Records from a data collection
----
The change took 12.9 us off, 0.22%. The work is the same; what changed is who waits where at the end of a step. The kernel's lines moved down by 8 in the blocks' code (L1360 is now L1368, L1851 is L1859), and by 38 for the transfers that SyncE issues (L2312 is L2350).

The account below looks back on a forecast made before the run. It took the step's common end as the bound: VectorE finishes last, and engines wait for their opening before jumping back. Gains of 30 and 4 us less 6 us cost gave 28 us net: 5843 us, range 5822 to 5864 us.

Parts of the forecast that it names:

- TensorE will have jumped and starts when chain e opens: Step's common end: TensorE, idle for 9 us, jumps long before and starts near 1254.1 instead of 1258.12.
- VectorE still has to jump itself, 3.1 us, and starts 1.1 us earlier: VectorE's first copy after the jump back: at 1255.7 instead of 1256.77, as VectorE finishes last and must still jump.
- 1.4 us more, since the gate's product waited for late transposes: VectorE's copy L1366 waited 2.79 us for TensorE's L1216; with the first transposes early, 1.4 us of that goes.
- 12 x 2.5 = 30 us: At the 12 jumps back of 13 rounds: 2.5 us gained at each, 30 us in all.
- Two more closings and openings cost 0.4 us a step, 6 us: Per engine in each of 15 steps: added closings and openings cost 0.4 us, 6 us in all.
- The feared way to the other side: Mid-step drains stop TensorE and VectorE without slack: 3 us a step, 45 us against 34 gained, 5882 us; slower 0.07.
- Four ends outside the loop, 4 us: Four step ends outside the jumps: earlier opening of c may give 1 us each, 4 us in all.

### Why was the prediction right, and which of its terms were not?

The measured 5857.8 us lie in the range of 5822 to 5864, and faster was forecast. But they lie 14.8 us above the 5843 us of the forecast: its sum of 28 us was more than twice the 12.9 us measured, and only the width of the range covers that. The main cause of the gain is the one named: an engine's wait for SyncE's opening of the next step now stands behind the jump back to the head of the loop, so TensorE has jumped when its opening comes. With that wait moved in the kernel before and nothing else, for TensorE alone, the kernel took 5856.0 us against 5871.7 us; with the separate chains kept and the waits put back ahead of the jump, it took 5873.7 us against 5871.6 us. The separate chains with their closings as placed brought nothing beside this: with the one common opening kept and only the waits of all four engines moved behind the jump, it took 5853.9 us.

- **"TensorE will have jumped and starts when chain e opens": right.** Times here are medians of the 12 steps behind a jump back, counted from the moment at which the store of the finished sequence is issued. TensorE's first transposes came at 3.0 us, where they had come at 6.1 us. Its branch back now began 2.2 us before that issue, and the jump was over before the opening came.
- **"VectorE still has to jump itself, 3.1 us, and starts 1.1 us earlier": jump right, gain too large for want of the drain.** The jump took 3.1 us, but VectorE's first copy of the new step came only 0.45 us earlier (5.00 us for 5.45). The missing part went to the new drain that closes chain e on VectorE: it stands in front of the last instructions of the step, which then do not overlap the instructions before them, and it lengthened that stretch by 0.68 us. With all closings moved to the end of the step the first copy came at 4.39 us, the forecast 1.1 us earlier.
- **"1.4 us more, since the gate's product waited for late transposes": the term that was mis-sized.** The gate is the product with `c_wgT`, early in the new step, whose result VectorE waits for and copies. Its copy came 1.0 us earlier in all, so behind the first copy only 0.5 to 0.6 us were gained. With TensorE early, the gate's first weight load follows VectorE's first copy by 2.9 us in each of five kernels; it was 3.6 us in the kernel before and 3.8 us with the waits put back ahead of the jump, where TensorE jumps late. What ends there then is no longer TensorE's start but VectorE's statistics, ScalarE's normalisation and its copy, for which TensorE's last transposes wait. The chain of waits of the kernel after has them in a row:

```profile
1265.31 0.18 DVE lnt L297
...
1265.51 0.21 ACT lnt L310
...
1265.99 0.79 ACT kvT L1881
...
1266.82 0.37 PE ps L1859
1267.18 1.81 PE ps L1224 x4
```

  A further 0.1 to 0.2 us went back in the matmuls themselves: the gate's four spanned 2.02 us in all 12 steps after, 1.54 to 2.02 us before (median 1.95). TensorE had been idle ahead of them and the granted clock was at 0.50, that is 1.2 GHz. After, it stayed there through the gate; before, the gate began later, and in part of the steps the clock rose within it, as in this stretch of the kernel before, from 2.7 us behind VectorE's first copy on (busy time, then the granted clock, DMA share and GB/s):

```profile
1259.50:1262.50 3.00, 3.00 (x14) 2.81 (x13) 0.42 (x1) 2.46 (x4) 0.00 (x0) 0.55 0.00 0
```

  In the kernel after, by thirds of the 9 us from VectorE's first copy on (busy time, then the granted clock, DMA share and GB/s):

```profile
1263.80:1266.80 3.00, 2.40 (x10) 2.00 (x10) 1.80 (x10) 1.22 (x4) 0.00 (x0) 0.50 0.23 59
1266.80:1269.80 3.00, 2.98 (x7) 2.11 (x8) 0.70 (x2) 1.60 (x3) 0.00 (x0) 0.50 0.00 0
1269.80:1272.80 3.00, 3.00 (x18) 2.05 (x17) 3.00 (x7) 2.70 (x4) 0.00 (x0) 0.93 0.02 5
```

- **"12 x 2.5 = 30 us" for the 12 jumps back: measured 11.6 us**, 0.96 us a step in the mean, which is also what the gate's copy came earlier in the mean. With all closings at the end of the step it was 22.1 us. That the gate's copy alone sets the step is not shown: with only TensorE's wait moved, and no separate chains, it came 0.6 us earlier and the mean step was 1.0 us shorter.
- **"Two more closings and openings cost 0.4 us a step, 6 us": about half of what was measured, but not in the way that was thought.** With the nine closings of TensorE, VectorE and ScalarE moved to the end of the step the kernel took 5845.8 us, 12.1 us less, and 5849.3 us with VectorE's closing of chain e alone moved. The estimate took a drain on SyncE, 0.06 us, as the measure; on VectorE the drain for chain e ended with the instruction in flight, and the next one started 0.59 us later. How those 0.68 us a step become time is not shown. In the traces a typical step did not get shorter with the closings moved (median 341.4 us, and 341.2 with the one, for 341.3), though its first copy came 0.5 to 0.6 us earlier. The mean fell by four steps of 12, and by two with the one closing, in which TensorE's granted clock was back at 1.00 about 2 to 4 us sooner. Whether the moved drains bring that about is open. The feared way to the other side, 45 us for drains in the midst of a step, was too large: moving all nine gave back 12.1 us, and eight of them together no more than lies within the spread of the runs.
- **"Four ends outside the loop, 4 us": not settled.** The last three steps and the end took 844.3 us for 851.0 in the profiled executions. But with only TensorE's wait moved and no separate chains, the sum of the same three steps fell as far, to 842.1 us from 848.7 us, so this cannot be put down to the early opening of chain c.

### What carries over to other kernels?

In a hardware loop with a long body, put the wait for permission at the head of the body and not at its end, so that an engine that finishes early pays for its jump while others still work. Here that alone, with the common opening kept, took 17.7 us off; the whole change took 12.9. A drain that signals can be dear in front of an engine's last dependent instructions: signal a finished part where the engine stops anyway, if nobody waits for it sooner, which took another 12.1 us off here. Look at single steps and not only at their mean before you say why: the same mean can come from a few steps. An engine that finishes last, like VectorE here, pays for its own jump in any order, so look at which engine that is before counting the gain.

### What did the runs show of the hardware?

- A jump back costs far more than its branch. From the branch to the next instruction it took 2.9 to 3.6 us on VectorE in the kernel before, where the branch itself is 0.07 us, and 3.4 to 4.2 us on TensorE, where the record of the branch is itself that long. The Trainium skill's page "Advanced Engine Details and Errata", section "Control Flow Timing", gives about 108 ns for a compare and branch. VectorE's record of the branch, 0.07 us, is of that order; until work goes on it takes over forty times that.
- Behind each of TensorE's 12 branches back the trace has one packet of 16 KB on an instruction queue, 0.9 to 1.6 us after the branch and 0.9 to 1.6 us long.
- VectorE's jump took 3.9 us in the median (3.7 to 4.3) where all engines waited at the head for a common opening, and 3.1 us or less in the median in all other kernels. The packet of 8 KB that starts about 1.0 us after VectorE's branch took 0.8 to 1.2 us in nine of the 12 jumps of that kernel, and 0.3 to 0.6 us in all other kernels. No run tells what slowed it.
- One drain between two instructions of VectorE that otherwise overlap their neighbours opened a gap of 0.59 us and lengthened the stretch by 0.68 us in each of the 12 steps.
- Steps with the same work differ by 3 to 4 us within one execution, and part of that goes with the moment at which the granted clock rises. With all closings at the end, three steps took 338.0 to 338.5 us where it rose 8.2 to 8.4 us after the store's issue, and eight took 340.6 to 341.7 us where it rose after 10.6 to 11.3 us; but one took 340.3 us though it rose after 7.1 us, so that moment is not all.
----
*Aim of the exercise*
Please transcribe the data exactly from its first line. End with the line that contains "Parts of the".

*Written answer*
The change took 12.9 us off, 0.22%. The work is the same; what changed is who waits where at the end of a step. The kernel's lines moved down by 8 in the blocks' code (L1360 is now L1368, L1851 is L1859), and by 38 for the transfers that SyncE issues (L2312 is L2350).

The account below looks back on a forecast made before the run. It took the step's common end as the bound: VectorE finishes last, and engines wait for their opening before jumping back. Gains of 30 and 4 us less 6 us cost gave 28 us net: 5843 us, range 5822 to 5864 us.

Parts of the forecast that it names:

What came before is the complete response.